This transcript has been edited for clarity.
Ileana L. Piña, MD, MPH: Hello. I'm Ileana Piña from Wayne State University and the Detroit Medical Center in Detroit, Michigan, and this is my blog. I'm coming to you from the 2019 European Society of Cardiology Congress in the beautiful city of Paris.
I am especially happy today to be with Jim Januzzi, who is a named professor at Mass General and Harvard, plus a very good friend and colleague. We've been doing clinical trials together for several years. I am an executive committee member of the trial we're going to be talking about, PROVE-HF, which is a trial of the angiotensin receptor neprilysin inhibitor (ARNI) sacubitril/valsartan. Welcome, Jim, and thank you so much for your time because I know this is a crazy meeting.
James L. Januzzi, MD: Ileana, it's a delight to be here with you.
Piña: Thank you. Why did you think of this work and what made you build it in this fashion?
Januzzi: First I'll give a little bit of background about the PROVE-HF study. We know that in patients with heart failure and reduced ejection fraction (HFrEF), sacubitril/valsartan reduced cardiovascular risk. It's a Class 1 recommendation in the guidelines on the basis of the PARADIGM-HF trial. The problem is that the understanding about the mechanism of benefit remains entirely elusive. No one really had a good sense for how [it works].
Piña: Isn't that amazing that we did a trial and we didn't know? We knew it in the angiotensin-converting enzyme (ACE) inhibitors, we knew it in the angiotensin-receptor blockers (ARBs).
Januzzi: Yes, and the same story is developing around the sodium-glucose cotransporter-2 (SGLT2) inhibitors. We have no idea how they work, and yet here they are. So, with sacubitril/valsartan there was a clear, unmistakable benefit in terms of cardiovascular death and heart failure hospitalization, and we sought to understand why that would be. One of the observations from studies of sacubitril/valsartan is that the drug causes a robust reduction in N-terminal pro–B-type natriuretic peptide (NT-proBNP). We've seen that in PARADIGM-HF, PIONEER-HF, and numerous trials. In turn, those reductions in NT-proBNP are strongly associated with the clinical benefit of sacubitril/valsartan. The question is, why?

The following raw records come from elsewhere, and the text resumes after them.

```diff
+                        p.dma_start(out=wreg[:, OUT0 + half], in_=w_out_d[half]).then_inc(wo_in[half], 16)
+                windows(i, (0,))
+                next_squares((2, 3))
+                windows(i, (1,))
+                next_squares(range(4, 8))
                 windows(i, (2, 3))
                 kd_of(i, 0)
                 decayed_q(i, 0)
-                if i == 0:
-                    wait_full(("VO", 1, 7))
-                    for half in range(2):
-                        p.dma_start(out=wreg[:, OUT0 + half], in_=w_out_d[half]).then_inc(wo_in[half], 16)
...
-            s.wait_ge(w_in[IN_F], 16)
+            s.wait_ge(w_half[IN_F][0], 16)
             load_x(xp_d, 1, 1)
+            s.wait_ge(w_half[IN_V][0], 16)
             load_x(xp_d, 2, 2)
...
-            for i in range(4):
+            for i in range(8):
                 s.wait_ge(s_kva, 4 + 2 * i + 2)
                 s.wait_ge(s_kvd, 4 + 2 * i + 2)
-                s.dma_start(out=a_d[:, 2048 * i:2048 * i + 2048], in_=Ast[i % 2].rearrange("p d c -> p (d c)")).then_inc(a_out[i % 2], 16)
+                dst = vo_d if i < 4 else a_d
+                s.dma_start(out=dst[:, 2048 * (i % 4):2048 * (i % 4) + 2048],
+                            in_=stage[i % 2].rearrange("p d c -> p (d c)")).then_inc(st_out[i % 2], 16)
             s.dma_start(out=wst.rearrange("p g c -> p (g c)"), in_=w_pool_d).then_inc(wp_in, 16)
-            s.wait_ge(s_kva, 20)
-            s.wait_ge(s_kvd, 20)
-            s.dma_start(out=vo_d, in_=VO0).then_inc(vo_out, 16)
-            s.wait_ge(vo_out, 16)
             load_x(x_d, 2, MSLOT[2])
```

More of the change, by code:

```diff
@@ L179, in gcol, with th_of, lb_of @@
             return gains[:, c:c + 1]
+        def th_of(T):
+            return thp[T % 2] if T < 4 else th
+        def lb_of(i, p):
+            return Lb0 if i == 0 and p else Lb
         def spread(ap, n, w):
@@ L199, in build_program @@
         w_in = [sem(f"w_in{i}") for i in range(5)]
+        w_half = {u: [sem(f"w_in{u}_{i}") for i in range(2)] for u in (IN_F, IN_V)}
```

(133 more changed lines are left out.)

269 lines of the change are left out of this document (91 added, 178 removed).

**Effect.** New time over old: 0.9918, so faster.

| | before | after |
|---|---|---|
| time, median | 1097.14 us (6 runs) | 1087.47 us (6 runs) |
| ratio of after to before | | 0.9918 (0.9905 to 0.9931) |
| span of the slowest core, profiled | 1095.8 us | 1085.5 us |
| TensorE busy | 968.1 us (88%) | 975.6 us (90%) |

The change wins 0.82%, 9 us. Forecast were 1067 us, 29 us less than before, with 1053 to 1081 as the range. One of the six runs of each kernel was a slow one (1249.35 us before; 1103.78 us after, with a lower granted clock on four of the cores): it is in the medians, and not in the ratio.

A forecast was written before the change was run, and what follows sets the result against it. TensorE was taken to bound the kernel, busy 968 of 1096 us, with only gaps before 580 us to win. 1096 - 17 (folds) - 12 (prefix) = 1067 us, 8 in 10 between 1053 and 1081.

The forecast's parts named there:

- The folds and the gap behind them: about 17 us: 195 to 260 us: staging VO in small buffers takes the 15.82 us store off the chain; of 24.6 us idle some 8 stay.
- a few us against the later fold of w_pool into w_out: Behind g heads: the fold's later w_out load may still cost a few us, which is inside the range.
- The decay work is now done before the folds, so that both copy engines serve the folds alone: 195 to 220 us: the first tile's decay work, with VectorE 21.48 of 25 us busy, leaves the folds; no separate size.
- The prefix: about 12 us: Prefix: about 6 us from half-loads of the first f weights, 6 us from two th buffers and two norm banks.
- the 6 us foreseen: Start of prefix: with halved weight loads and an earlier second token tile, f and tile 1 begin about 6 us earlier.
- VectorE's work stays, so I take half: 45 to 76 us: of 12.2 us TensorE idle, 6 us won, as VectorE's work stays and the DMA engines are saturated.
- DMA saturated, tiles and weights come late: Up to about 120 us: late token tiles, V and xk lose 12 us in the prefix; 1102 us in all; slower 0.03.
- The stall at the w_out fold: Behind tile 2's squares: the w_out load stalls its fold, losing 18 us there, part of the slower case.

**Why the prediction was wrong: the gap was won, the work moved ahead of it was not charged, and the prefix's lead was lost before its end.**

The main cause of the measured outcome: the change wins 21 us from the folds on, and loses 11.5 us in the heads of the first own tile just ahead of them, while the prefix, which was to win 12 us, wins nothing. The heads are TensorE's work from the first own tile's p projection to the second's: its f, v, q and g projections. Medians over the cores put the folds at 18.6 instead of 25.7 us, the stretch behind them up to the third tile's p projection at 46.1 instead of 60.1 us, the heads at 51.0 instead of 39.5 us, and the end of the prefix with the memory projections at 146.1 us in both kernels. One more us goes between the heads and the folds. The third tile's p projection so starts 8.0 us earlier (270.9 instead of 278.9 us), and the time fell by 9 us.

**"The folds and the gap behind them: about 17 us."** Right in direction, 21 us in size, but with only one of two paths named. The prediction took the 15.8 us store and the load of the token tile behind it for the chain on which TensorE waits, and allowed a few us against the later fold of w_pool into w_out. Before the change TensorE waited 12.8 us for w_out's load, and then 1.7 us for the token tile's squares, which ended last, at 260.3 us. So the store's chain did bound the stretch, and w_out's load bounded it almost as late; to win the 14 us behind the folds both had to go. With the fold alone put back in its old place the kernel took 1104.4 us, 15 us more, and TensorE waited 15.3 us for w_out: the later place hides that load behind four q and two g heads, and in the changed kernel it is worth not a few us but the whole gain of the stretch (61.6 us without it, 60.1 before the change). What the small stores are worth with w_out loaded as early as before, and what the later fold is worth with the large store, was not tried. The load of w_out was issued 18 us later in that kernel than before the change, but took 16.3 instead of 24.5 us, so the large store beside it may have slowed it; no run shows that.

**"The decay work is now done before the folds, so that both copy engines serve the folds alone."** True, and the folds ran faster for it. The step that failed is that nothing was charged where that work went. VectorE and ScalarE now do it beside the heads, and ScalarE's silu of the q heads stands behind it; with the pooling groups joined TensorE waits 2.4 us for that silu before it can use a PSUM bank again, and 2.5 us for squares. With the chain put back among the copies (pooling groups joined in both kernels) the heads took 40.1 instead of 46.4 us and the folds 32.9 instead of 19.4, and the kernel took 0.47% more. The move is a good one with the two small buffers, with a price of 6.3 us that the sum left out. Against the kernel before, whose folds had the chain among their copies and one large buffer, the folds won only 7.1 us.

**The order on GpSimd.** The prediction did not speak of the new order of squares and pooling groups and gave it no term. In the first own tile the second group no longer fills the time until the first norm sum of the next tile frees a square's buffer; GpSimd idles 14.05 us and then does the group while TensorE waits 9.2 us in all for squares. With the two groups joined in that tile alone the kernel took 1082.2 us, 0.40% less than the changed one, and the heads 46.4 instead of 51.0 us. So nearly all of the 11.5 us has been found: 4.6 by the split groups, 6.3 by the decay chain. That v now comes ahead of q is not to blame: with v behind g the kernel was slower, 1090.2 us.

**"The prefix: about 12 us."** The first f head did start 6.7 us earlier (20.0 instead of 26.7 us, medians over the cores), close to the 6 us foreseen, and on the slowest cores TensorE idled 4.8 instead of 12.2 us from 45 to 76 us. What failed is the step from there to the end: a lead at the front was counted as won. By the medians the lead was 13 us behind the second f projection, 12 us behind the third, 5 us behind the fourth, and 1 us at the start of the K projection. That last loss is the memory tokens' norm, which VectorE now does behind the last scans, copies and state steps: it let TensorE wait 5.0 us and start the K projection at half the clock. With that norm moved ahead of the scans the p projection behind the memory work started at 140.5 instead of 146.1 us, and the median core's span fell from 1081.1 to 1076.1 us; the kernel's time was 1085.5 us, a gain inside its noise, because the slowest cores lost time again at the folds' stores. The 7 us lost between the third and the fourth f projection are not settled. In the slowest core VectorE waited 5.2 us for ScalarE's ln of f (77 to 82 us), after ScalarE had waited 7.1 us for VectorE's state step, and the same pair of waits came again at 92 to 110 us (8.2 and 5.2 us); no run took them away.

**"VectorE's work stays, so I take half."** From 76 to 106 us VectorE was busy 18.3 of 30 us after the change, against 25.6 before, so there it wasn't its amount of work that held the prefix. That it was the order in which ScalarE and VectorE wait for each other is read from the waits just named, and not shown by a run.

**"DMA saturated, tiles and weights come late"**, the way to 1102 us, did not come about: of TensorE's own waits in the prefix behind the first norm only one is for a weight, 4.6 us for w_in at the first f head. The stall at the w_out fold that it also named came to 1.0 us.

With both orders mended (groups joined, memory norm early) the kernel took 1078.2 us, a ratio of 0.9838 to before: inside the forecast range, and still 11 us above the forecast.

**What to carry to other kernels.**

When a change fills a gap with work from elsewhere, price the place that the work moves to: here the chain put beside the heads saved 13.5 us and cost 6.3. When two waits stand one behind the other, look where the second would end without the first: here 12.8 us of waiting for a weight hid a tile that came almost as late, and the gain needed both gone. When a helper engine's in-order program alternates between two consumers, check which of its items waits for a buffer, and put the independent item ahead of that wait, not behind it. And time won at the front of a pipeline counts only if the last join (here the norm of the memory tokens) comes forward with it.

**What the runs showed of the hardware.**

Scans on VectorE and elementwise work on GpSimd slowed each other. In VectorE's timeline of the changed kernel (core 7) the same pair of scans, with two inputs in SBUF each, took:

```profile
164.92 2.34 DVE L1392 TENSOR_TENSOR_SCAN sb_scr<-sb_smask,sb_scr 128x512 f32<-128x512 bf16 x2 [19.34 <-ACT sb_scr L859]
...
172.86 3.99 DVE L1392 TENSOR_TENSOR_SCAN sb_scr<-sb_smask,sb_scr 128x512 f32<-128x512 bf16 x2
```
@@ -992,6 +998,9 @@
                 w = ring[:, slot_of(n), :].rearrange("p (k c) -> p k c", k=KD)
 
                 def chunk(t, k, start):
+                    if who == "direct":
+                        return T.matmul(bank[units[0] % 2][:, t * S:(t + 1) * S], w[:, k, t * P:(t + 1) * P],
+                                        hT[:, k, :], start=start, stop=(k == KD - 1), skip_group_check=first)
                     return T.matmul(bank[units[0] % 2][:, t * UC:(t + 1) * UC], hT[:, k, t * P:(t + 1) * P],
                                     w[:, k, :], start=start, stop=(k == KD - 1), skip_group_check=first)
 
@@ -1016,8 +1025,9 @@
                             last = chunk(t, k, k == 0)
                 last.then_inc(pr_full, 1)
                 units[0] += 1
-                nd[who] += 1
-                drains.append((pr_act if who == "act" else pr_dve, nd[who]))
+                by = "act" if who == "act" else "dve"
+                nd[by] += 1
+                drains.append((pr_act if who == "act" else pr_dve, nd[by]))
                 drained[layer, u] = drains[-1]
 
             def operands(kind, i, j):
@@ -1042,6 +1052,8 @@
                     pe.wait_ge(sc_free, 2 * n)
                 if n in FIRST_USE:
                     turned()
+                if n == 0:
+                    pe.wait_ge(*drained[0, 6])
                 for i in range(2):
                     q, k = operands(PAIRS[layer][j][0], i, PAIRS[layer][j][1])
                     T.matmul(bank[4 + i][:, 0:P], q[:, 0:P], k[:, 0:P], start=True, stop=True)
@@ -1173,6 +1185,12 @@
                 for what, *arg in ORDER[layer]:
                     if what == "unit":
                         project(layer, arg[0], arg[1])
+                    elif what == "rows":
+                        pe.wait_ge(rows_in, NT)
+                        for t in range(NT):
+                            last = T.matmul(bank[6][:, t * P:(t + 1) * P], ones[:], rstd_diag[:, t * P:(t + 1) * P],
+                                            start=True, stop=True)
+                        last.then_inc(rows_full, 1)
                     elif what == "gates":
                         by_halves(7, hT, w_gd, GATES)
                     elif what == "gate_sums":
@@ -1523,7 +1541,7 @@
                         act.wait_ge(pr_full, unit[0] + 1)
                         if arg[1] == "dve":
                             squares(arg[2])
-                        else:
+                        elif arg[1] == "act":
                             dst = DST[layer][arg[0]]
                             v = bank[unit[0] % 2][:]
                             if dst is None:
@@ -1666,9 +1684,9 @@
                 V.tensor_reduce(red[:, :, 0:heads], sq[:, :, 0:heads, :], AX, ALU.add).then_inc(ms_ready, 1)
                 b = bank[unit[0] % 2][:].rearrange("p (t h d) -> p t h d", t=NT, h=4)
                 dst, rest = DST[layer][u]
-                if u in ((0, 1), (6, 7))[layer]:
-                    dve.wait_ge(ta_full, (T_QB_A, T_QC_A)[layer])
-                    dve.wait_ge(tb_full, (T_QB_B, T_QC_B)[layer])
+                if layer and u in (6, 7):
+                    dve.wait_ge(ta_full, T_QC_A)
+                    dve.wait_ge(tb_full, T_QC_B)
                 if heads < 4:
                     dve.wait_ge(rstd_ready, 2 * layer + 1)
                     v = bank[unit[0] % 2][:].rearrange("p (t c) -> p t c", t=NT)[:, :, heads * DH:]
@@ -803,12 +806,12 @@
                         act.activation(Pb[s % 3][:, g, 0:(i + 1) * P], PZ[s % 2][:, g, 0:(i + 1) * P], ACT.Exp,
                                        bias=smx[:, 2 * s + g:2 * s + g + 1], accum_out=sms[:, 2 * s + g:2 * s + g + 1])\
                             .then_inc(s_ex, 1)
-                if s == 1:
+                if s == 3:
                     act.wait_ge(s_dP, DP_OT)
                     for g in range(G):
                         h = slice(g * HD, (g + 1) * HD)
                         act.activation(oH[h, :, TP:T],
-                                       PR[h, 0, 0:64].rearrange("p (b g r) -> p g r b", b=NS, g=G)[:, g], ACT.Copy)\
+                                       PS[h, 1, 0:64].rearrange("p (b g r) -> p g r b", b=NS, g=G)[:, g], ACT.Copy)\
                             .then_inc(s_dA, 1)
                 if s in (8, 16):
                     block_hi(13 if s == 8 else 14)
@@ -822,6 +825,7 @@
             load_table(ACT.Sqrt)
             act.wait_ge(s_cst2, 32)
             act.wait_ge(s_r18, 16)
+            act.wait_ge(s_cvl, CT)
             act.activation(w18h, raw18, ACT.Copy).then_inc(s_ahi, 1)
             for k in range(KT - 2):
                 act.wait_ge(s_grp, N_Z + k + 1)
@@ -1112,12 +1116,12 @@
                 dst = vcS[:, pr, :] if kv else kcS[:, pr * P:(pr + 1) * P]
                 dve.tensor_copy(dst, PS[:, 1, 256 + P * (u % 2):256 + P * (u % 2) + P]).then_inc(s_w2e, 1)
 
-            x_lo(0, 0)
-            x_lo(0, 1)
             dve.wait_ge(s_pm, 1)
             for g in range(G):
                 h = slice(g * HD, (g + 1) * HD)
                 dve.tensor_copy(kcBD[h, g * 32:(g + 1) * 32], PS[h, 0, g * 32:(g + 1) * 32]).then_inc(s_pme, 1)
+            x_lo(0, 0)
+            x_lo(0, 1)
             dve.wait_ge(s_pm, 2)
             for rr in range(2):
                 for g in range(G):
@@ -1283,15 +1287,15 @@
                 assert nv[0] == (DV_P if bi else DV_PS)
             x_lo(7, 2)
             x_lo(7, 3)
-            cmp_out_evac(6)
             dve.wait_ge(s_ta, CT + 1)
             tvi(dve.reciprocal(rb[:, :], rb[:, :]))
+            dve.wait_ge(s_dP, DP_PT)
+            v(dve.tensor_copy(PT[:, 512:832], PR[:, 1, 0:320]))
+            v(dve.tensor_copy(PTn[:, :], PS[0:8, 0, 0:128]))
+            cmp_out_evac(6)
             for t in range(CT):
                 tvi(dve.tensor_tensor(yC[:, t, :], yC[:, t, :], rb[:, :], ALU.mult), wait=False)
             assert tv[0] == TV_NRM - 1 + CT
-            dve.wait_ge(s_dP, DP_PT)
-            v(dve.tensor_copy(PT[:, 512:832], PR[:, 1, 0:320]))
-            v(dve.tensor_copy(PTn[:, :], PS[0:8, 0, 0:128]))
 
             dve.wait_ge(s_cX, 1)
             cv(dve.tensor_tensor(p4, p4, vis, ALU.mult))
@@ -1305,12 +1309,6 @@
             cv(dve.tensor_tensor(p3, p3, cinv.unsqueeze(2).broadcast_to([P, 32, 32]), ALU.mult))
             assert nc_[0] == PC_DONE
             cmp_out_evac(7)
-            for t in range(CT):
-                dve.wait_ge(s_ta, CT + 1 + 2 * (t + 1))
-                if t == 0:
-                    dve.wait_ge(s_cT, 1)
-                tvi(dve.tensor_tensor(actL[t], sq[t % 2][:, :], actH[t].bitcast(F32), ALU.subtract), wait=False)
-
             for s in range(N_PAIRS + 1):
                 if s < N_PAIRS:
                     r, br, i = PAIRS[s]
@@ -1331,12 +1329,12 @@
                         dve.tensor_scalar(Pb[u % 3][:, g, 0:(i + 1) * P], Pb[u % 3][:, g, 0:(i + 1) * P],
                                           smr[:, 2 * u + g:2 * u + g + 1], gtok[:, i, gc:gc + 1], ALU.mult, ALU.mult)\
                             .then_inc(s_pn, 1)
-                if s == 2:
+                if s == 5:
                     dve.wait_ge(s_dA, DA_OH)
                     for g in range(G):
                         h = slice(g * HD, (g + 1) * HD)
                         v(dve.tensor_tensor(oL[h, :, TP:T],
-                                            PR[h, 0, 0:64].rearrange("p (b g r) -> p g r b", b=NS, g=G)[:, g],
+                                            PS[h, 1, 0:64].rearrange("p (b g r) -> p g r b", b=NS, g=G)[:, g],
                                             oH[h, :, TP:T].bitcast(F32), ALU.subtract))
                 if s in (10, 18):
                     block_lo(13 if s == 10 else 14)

One of the things that we and others have shown in the past is that NT-proBNP is much more than a biomarker of congestion. It is strongly associated with cardiac structure and function and left atrial pressure. The PROVE-HF study examined how changes in NT-proBNP after initiation of sacubitril/valsartan associated with improvements in structural measures of EF, left ventricular and left atrial volumes, and diastolic function.
Piña: When we did the early ACE inhibitor trials, we knew that ACE inhibitors prevented the ventricle from continued remodeling. We never proved that it totally stopped the remodeling or that it reversed it like the beta-blockers did.
Januzzi: Exactly, and that is a really important analogy. The degree of reverse cardiac remodeling seen with beta-blocker therapy is superimposable with the benefits with respect to mortality. Things that reverse cardiac remodeling, like cardiac resynchronization therapy (CRT), tend to reduce cardiac risk dramatically.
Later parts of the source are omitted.